Dear Adoption, You Have Never Been Easy. You Never Will Be
I have known you almost my entire life. You are not my friend, nor my enemy. You are just you and we are in this together.
Our first encounter was back in August of 1976. Though I do not remember the beginning, you were cruel, swift, and unyielding. You were my first introduction to loss and grief at 18 months of age and you were ruthless. I lost a father (died), a mother, a brother, an unborn baby sister, a culture, and my identity.
You taught me that people closest to me will leave. Forever. When a loved one goes for a trip, a flight, a long drive, I feel the anxiety creep in. Will they come back? Will the plane crash? Will another car hit them? Will I be left alone … again?
You were the ominous dark shadow in the yellow fields coming to take me away. A terrifying nightmare that would repeat for years on end through adulthood.
You were not talked about much for the first 30 years. You told us to assimilate, to blend in, that I was no longer Korean nor Lee Eun Yung. I was/am American, with new parents, a new name, a new identity. I was to just “get over it”.
In 2012, you stormed demanding full attention. Tired of being kept quiet and left alone. I found you to be raw, callous, and heinous. You were a rollercoaster with no end. Like death, grief, self loathing; a pain like no other. No amount of pills would be enough and no one really understood. You introduced me to depression, anxiety, a myriad of medications, and finally, a suicide attempt. Fortunately, I failed. It took months and months to undo the damage. Some things will never be the same. If you or someone you know is struggling, reach out to them.
You were this “invention” much like modern medicine created to solve a problem and like them, the results bring hardships to many. The experts say you are the solution but downplay the side effects. Few want to hear what the adoptees experience yet they continue to “know what’s best”.
Adoption, you were despicable in the uncovering of hidden truths and secondary files surrounding my “abandonment” aka relinquishment. You knew my birth parents names and info for all those years yet you kept them concealed. We went on for 35+ years with being marked “orphan” and “abandoned”. You are so incredibly selfish.

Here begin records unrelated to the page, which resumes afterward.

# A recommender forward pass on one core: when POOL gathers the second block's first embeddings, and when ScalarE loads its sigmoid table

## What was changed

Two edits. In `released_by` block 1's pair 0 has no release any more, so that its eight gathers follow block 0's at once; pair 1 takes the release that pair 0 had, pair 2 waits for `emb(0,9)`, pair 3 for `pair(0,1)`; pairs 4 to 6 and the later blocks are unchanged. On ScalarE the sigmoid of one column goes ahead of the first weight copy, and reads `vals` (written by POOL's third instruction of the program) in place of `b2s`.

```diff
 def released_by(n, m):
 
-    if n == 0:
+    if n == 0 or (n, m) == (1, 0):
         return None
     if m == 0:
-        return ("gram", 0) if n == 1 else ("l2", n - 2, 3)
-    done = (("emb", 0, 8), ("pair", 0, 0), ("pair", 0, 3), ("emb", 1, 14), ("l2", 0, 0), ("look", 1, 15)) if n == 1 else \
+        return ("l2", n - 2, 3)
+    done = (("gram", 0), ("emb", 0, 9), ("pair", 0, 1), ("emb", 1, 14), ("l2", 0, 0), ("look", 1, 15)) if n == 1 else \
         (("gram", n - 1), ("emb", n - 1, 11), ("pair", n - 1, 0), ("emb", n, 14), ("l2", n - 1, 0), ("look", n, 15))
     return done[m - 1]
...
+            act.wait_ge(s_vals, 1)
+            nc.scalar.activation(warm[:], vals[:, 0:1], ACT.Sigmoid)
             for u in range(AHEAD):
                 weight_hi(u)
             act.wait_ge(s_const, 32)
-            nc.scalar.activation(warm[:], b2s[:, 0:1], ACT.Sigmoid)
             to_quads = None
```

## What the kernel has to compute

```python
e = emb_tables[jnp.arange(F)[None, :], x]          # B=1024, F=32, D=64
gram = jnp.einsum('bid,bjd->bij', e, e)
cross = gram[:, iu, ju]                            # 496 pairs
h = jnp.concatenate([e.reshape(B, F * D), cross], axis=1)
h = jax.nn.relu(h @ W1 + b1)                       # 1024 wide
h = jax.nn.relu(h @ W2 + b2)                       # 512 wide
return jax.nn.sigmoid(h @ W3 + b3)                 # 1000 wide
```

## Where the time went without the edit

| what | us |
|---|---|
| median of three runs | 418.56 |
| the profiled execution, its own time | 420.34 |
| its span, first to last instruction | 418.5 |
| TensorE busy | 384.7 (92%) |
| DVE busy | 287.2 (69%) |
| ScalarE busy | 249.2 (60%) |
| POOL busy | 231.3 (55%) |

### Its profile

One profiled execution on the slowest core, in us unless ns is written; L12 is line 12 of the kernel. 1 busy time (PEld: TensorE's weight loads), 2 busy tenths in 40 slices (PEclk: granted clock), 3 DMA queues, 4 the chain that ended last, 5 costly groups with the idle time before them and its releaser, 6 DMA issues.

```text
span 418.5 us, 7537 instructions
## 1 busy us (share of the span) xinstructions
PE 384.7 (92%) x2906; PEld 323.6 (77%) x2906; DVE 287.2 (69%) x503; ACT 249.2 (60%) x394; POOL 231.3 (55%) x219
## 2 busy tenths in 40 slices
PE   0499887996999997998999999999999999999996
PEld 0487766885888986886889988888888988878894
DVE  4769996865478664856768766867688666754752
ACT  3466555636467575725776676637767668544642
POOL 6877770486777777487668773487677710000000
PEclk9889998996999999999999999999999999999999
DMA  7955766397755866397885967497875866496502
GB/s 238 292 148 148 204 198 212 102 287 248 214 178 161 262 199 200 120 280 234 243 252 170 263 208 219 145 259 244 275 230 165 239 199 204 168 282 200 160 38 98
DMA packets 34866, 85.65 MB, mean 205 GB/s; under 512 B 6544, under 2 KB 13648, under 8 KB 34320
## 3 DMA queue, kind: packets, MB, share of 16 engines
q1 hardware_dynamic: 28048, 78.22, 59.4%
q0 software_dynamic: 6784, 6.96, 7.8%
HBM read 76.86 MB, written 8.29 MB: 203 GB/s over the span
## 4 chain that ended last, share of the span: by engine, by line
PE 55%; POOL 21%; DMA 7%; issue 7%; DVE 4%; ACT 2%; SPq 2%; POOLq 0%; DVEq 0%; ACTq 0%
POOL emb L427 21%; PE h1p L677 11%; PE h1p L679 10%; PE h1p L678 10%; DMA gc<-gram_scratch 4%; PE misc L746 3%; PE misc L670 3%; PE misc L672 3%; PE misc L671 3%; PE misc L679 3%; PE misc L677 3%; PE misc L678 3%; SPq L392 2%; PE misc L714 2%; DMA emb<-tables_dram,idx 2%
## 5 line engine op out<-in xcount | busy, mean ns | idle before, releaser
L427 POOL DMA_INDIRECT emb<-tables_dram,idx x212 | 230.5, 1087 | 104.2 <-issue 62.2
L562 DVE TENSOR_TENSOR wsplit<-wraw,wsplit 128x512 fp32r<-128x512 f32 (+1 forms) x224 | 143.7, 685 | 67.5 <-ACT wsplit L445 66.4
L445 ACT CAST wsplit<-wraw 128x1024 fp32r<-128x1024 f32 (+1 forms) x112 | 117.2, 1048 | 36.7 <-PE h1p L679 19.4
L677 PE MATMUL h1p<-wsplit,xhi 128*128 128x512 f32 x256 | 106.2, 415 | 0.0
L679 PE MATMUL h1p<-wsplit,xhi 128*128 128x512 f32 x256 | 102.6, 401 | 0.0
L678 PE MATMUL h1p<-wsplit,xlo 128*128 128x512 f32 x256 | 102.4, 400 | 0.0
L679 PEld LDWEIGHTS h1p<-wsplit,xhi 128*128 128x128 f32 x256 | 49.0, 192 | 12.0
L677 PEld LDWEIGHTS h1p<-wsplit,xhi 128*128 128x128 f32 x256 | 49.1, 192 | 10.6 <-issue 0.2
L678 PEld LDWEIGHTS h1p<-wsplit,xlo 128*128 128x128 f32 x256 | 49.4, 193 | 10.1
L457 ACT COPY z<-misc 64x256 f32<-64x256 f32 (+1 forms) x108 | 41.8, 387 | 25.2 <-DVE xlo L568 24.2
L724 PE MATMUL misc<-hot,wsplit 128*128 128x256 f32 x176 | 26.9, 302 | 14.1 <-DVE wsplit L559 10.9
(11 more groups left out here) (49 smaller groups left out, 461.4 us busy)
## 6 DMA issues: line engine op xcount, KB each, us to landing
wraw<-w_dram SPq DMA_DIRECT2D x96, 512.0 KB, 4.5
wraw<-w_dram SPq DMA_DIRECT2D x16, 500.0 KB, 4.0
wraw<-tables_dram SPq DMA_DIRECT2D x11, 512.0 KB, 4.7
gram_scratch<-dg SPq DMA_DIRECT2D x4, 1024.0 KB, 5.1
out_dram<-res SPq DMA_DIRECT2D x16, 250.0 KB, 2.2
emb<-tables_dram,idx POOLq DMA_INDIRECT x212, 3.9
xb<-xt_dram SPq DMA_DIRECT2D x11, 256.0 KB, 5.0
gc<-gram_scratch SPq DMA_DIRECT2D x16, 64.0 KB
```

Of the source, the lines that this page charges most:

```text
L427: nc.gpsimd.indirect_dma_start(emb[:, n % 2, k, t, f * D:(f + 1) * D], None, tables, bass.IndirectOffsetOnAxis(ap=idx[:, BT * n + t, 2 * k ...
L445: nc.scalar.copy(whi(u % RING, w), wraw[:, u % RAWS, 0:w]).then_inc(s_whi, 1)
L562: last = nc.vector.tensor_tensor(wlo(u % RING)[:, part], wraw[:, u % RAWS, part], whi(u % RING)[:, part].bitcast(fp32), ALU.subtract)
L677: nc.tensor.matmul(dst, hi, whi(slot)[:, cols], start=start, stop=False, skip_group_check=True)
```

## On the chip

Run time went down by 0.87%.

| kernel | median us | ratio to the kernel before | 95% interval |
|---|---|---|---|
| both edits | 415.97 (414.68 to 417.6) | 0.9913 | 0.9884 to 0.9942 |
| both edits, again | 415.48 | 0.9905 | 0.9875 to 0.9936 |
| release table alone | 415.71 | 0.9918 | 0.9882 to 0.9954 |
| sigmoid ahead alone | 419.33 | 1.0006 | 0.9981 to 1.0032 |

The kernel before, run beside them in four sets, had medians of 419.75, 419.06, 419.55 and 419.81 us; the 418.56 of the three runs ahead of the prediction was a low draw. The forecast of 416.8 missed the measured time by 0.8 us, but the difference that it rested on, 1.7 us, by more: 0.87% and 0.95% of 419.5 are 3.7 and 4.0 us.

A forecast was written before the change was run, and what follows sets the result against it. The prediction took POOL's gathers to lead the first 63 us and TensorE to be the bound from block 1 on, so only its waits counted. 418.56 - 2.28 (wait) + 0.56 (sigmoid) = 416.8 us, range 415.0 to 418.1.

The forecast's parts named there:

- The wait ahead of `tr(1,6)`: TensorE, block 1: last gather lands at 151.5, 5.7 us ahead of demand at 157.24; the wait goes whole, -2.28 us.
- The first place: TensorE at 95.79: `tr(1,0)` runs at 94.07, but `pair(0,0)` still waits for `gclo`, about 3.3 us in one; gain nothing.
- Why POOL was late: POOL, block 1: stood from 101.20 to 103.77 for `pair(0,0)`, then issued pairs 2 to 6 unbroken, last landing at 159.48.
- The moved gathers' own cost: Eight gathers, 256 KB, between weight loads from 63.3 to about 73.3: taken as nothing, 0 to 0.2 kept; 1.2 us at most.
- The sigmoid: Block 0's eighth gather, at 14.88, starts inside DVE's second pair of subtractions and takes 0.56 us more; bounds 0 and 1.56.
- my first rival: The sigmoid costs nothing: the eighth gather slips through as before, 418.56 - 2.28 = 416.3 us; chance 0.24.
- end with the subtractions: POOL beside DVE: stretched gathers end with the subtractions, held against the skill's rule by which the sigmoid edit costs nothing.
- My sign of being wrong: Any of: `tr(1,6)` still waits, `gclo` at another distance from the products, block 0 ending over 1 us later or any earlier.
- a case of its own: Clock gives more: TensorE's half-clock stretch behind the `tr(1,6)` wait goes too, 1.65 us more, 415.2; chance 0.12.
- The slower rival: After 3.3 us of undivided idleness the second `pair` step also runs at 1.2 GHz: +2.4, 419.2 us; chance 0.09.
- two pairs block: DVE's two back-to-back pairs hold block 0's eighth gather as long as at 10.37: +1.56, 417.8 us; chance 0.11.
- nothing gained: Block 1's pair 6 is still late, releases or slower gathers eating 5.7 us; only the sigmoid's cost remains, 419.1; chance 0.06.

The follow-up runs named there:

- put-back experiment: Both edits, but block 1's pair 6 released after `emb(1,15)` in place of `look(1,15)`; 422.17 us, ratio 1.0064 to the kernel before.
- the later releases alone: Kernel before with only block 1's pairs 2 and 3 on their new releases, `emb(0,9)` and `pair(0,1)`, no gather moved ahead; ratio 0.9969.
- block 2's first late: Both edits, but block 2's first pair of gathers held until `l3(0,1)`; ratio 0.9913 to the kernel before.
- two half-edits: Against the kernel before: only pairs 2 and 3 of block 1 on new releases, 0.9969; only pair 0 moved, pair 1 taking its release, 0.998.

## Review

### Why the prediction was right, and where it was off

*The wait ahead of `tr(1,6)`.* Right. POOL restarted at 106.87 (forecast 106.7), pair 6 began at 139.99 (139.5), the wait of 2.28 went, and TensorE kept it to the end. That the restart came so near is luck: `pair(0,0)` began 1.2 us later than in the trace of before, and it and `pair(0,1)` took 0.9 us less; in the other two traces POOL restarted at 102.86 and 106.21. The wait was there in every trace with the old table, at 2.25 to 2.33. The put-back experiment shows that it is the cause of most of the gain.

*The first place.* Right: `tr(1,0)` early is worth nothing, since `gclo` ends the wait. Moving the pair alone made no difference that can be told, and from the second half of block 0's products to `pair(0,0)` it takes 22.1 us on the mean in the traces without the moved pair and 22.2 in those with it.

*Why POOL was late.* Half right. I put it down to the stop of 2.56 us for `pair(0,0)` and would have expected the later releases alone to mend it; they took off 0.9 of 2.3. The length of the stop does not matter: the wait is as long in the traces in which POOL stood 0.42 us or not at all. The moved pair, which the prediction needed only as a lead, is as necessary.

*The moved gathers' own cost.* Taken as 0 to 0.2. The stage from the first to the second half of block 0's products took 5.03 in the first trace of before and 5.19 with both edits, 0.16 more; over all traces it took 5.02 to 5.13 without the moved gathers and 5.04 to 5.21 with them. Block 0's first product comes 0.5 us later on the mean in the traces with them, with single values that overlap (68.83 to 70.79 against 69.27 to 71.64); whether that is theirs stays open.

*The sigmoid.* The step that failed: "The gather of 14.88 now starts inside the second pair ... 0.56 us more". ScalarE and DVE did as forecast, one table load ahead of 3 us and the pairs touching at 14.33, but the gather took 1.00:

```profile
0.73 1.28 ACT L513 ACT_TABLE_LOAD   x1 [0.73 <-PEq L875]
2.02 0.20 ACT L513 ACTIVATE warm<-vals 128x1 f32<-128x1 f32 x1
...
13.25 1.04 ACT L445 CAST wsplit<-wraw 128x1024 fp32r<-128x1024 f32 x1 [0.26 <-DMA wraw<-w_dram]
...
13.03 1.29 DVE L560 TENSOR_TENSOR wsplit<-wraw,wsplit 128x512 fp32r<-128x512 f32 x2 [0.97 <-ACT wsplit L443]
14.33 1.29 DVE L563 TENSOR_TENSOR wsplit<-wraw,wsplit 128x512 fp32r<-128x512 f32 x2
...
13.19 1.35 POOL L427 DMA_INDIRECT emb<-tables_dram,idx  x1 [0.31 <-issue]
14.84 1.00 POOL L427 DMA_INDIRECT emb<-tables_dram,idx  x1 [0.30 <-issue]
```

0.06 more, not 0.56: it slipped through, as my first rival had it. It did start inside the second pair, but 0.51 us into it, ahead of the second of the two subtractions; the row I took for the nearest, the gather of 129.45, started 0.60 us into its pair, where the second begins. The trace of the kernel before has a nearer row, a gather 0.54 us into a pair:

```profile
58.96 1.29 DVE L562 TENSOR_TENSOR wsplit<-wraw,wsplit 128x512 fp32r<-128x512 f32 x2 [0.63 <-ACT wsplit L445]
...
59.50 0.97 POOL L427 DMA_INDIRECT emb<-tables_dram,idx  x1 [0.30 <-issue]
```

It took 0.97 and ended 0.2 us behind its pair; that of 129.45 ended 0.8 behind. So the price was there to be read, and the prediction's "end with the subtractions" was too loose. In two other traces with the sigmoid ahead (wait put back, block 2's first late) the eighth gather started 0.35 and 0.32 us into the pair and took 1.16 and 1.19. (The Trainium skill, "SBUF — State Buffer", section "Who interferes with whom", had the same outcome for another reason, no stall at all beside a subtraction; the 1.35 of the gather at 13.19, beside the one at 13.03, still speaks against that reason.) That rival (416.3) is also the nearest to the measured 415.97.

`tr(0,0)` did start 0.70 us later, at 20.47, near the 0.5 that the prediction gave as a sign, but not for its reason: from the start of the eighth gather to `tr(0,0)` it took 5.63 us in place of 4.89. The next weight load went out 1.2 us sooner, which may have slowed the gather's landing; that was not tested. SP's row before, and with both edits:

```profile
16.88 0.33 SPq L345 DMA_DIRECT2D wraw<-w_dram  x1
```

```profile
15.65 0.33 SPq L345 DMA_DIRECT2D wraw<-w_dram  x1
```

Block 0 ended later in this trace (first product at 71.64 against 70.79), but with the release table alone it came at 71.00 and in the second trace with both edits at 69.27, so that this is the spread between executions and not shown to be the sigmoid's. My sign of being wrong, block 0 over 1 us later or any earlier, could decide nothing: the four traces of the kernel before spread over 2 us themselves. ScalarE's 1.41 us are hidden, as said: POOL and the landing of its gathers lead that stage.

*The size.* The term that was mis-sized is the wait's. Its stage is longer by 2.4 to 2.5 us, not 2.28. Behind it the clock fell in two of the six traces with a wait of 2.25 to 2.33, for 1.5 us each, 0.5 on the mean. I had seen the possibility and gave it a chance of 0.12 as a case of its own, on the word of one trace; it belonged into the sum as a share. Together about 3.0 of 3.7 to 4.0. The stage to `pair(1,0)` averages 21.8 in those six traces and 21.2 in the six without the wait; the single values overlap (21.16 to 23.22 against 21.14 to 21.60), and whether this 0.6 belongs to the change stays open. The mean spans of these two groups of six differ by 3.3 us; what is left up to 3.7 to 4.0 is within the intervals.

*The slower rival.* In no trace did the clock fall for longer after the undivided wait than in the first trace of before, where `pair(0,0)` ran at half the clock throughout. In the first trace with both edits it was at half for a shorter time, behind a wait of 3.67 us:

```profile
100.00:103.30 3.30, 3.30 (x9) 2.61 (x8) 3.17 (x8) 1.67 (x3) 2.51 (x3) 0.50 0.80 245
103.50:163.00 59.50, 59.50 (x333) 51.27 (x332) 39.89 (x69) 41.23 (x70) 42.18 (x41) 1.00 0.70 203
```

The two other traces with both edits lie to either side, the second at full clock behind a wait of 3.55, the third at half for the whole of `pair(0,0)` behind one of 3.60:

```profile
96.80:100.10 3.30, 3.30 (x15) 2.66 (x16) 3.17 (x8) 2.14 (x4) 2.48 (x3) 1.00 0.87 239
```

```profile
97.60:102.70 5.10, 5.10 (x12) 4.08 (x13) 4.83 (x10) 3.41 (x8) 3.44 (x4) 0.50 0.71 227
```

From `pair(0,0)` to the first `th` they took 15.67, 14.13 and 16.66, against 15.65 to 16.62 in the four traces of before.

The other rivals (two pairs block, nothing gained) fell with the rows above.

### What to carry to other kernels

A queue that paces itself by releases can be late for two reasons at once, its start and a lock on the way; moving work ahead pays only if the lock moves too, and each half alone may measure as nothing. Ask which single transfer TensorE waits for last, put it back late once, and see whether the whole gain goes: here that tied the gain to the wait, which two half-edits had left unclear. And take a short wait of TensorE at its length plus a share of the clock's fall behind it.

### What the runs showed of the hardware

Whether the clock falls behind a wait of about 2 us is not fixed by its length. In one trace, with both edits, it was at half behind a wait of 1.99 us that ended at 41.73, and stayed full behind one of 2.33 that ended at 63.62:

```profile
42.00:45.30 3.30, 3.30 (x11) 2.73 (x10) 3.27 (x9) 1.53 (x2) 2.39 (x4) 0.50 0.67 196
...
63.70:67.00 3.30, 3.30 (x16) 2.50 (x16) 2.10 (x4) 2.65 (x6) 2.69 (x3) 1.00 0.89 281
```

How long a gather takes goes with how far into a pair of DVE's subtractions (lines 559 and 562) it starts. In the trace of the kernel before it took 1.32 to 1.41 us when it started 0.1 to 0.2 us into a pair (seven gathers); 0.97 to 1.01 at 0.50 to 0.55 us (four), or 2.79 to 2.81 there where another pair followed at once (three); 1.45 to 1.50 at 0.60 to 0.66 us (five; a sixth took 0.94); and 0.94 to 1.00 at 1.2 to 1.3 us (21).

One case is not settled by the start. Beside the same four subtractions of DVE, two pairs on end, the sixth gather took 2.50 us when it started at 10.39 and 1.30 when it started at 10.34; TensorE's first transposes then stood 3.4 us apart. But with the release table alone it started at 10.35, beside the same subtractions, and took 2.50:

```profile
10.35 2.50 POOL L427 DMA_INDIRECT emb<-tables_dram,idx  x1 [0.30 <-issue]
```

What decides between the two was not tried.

You were kind, bringing me thousands upon thousands of other Korean Adoptees. You have been caring in giving me friends who have been an incredible support. I finally found out that what I felt wasn’t so obscure. You are still heartbreaking and sometimes it’s a struggle to have you around. You never leave. Ever.
Finally, you’ve taught me to compartmentalize. I can only stand bits of you at a time. It is easier this way, at least for now. You still come charging head on, out of the blue but I have learned to give you time, listen, and all the space you need because someone has to and that person has to be me.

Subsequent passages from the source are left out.